No puse objeciones. Cuando mis visitantes se fueron escribí en mi diario: «El éxito no está muy lejos».

III

Comencé a entrar en las casas de los campesinos introducido por mis nuevos compañeros y pronto pudimos celebrar un mitin en el distrito de Chishan. Trabajé con el sistema de preguntas y respuestas y hablé de la esclavitud del campo, de la crueldad de los latifundistas y de los caminos para la liberación. Fue un éxito; me pidieron que en el siguiente mitin llevara un gramófono y pusiera música.

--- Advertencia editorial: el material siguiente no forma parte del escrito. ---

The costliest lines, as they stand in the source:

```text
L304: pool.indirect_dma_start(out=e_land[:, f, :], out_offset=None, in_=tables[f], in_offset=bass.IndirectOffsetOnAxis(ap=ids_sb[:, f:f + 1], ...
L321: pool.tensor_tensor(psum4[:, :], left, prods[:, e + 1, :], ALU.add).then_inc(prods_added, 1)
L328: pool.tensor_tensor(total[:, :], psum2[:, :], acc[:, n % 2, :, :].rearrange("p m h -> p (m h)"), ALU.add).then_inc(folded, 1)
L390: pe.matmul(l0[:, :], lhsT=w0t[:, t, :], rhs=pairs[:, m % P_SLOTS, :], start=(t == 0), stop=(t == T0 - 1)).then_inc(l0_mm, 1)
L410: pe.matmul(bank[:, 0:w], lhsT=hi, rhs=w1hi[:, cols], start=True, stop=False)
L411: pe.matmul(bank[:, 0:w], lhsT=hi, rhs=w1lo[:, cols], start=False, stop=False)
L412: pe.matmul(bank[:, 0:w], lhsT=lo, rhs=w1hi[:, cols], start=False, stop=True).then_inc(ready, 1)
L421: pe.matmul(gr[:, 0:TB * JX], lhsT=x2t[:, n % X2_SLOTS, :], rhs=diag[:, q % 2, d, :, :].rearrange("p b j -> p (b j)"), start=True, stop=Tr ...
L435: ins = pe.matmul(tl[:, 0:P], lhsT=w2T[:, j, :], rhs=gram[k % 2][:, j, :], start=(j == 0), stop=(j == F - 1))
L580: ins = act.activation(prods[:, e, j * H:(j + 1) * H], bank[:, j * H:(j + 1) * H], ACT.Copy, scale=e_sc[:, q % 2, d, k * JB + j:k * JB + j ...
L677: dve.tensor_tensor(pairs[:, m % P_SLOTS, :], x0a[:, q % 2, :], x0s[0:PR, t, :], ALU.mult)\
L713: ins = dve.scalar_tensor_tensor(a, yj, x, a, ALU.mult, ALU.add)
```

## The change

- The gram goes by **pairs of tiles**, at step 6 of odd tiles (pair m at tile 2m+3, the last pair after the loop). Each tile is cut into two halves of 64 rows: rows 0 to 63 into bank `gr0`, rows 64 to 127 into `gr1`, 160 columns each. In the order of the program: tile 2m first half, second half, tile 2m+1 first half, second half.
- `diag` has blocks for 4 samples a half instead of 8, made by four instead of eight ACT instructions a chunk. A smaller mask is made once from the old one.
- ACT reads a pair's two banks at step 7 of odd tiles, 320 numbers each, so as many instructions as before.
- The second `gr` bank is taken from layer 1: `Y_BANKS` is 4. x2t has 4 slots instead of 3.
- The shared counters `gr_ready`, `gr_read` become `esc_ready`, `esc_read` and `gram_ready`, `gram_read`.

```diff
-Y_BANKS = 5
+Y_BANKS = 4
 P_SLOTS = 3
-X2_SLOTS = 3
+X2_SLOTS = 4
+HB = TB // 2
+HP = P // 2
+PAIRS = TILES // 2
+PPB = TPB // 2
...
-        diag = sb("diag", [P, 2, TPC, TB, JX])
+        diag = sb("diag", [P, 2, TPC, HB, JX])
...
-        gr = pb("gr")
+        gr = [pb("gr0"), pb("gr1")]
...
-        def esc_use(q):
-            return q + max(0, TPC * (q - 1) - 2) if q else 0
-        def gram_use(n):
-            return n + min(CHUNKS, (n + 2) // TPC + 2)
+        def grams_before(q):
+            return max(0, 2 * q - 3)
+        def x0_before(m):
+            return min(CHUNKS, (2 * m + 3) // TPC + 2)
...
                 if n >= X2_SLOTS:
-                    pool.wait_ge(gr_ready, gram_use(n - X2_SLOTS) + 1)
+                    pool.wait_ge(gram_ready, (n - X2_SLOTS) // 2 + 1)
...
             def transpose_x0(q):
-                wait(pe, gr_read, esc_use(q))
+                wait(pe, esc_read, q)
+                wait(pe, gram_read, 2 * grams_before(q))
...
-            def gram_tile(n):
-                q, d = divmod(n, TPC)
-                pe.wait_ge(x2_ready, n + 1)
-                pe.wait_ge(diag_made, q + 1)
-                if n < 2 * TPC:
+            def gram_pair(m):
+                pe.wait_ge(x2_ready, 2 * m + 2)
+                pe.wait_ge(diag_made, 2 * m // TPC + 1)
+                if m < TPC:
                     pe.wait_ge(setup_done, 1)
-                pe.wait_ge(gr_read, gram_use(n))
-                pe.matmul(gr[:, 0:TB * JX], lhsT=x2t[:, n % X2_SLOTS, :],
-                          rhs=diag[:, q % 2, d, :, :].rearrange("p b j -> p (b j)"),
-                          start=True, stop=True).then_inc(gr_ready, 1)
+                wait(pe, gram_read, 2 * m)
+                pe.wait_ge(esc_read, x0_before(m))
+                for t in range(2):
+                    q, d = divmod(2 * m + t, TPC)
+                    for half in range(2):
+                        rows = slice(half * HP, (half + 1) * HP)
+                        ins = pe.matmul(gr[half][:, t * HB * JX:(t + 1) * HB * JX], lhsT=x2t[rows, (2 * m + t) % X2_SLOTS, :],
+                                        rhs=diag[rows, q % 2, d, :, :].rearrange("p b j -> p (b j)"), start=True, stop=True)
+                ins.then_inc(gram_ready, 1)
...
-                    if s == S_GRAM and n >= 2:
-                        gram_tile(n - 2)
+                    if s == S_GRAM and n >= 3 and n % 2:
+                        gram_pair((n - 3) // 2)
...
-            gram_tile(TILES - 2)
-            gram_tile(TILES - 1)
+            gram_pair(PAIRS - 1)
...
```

Siguieron otros pueblos y todo funcionaba muy bien; pero encontrábamos una traba, en el momento en que les proponíamos que se unieran a la asociación, los campesinos contestaban:

«—Todo está muy bien, si los otros se unen yo lo haré. »—Si van a esperar que otros lo hagan pasarán mil años antes de que alguien se decida a dar el primer paso. Supongan que muchos campesinos están esperando para cruzar el río por un vado, pero todos tienen miedo y nadie se decide a dar el primer paso. Ninguno podrá cruzar el río. Tenemos que cogernos de las manos y empezar a cruzar. Si uno duda, si uno es arrastrado por la corriente, los otros podrán sostenerlo».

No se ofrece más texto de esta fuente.